TUESDAY 11 DEC 2012 11:11 AM

PR INDUSTRY RESPONDS TO LEVESON

Parliament, newspapers, industry leaders and the nation are in disagreement about the direction to be pursued following the Leveson Inquiry’s recommendations. Newspaper editors, who met last week, supported Lord Justice Leveson’s suggestion to organise a new, independent regulatory body. Parliamentary leaders and the prime minister remain in debate about the extent to which the body will be backed by legislation.

Today, the PRCA issued a statement covering its stance on the Leveson Inquiry’s results. Director-general Francis Ingham’s statement follows a survey of 110 PRCA members. Members favoured either a non-statutory newspaper ombudsman or a strengthened Press Complaints Commission rather than implement a statutory base on an independent regulator. Both the PRCA and the CIPR support a non-statutory regulation of the press in an effort to protect the freedom of the press and the ability of the public relations industry to act freely.
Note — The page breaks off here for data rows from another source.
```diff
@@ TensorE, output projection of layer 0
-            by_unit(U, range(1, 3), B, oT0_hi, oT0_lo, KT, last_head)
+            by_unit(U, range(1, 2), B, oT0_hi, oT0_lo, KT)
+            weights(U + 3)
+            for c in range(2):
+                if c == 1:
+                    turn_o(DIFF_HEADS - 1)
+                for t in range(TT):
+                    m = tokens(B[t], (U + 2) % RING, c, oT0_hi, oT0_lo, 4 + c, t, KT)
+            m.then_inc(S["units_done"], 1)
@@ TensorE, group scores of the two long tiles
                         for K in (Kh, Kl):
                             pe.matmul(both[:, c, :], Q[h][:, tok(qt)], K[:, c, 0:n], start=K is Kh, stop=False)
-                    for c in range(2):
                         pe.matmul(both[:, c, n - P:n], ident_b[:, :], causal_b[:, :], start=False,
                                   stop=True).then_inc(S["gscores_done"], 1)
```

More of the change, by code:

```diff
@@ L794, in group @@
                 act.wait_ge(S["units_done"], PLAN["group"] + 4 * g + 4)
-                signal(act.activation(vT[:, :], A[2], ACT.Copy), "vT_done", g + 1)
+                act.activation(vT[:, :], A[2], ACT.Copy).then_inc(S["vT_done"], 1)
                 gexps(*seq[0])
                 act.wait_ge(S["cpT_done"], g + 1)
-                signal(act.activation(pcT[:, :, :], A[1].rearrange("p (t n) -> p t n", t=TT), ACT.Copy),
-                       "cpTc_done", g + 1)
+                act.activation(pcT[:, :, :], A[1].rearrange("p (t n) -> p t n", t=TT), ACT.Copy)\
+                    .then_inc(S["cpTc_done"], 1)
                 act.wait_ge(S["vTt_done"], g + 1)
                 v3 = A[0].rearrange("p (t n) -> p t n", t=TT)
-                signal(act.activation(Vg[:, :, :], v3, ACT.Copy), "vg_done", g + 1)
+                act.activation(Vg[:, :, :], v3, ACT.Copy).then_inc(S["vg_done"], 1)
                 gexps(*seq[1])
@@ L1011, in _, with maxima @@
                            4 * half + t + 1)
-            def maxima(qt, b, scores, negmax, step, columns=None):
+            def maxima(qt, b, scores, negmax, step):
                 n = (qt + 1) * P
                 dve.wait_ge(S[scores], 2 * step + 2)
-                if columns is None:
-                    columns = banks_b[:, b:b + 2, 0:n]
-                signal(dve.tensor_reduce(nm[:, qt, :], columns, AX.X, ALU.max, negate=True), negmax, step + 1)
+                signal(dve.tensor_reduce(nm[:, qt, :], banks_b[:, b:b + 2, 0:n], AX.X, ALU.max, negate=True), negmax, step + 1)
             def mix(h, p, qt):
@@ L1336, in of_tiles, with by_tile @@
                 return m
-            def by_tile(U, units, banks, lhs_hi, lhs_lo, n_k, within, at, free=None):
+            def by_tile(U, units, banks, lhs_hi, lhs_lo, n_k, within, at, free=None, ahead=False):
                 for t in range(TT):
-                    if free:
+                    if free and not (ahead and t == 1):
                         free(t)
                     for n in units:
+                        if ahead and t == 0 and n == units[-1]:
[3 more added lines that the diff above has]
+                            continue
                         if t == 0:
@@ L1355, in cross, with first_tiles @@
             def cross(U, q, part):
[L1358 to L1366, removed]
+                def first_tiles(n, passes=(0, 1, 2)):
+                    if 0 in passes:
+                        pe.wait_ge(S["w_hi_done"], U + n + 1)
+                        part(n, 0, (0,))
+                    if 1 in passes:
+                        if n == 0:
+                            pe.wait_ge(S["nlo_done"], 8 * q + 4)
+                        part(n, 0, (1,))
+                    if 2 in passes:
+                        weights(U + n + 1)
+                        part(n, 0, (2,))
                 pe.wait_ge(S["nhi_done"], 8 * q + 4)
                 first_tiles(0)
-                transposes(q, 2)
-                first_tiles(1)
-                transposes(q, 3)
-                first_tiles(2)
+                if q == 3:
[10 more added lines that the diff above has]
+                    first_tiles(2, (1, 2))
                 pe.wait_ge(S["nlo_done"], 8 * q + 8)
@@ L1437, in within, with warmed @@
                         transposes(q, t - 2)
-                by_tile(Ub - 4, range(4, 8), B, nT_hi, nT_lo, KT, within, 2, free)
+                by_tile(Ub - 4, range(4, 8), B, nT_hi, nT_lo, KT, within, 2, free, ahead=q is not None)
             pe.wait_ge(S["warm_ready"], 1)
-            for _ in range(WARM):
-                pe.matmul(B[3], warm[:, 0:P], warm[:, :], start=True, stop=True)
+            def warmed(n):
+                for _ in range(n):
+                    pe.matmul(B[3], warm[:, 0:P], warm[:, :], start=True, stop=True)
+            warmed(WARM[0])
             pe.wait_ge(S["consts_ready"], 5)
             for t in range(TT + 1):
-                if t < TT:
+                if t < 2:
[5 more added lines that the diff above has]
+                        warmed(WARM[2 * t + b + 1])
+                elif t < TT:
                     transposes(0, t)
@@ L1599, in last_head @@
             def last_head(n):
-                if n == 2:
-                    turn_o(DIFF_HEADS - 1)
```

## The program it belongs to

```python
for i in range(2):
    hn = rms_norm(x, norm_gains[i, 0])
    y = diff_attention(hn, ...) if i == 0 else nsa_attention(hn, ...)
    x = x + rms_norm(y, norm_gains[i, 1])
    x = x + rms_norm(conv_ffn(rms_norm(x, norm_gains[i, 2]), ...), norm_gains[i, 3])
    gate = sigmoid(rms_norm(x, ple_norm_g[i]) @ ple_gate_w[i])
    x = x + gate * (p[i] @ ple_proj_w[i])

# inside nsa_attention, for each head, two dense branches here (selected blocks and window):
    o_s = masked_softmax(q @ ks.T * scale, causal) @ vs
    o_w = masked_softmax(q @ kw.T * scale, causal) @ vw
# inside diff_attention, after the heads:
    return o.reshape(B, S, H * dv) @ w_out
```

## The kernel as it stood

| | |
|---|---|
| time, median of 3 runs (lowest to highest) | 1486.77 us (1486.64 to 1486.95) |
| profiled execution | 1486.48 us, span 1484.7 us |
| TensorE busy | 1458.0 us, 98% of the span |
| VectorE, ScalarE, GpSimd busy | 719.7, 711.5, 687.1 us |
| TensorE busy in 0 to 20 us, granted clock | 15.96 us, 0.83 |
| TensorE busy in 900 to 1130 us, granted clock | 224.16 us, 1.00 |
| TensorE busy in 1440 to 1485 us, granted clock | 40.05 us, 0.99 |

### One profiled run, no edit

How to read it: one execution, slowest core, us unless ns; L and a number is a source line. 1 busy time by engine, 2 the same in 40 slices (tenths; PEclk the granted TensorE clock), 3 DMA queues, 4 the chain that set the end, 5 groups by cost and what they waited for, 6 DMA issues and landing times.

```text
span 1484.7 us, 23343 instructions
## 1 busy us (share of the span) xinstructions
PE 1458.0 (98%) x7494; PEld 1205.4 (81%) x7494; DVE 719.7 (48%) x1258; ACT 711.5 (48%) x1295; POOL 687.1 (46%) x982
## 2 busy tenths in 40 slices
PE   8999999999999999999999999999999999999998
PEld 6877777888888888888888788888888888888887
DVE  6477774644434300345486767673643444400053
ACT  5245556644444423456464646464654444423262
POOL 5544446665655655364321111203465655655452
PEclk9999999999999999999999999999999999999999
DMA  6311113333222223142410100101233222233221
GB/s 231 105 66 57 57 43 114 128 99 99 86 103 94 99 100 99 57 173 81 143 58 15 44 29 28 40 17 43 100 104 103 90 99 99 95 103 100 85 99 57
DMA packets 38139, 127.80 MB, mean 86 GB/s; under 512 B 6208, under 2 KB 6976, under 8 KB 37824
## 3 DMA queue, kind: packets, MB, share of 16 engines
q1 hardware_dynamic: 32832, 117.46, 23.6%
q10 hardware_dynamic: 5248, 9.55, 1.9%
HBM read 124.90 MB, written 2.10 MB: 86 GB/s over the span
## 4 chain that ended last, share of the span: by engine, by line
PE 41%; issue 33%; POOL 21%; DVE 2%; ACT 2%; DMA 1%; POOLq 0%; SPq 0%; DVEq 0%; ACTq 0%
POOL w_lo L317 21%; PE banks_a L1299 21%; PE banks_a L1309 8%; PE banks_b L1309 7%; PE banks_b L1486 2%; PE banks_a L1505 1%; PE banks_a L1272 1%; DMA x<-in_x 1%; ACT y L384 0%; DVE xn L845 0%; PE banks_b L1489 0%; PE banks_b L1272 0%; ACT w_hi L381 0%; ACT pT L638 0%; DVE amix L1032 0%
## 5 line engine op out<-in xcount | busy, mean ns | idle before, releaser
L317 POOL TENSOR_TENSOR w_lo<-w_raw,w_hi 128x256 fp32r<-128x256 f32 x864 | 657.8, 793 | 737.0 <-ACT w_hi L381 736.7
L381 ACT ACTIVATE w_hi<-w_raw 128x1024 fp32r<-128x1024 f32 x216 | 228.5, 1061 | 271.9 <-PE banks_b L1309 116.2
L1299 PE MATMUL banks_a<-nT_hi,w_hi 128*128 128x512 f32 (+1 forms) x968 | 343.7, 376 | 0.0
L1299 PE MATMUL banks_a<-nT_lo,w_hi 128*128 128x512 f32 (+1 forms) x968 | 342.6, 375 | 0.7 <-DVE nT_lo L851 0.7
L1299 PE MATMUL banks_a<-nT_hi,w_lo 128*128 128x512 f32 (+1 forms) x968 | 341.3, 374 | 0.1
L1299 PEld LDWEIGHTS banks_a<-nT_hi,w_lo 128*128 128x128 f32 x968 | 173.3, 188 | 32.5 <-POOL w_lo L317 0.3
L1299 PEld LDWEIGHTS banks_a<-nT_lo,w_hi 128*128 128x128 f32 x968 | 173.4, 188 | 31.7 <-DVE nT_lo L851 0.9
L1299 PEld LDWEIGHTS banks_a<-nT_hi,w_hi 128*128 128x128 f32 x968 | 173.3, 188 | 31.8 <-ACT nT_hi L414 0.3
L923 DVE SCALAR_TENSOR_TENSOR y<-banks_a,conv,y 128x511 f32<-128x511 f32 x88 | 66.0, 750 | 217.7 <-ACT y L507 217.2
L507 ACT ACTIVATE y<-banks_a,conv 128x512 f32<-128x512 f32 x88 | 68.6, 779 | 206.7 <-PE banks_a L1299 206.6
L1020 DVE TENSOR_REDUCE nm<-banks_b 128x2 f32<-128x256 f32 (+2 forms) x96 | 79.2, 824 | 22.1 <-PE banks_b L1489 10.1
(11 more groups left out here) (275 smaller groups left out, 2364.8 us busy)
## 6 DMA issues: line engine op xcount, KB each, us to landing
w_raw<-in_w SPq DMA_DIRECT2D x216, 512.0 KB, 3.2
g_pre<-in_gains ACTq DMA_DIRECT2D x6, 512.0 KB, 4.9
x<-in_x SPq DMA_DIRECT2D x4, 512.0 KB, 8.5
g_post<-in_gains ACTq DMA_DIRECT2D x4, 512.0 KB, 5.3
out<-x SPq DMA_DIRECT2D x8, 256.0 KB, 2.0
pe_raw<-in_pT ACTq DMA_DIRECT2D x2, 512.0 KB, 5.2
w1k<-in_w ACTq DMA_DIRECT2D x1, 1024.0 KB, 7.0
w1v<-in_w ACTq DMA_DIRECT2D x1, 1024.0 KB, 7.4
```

Ingham says, “A free press holds the PR industry and those that it represents to account, and we believe that the healthiest environment for our industry is one where there is public trust in our communications.”

He also notes that the media’s role as lobbyists to politicians remains problematic. He says any member of the press acting as a lobbyist in must be registered as such.

After Leveson’s announcement of the completed report, the CIPR released a statement similar to Ingham’s. The group calls for a non-statutory body in order to maintain the freedom of the public relations industry and the press.

It said, “The freedom and plurality of the press is fundamental to a thriving democracy, with this independence also being vital to the professional practice of public relations. In order to preserve the fundamental freedom of the press, it is the CIPR’s belief that press regulation should be run by a new, independent, non-statutory body.”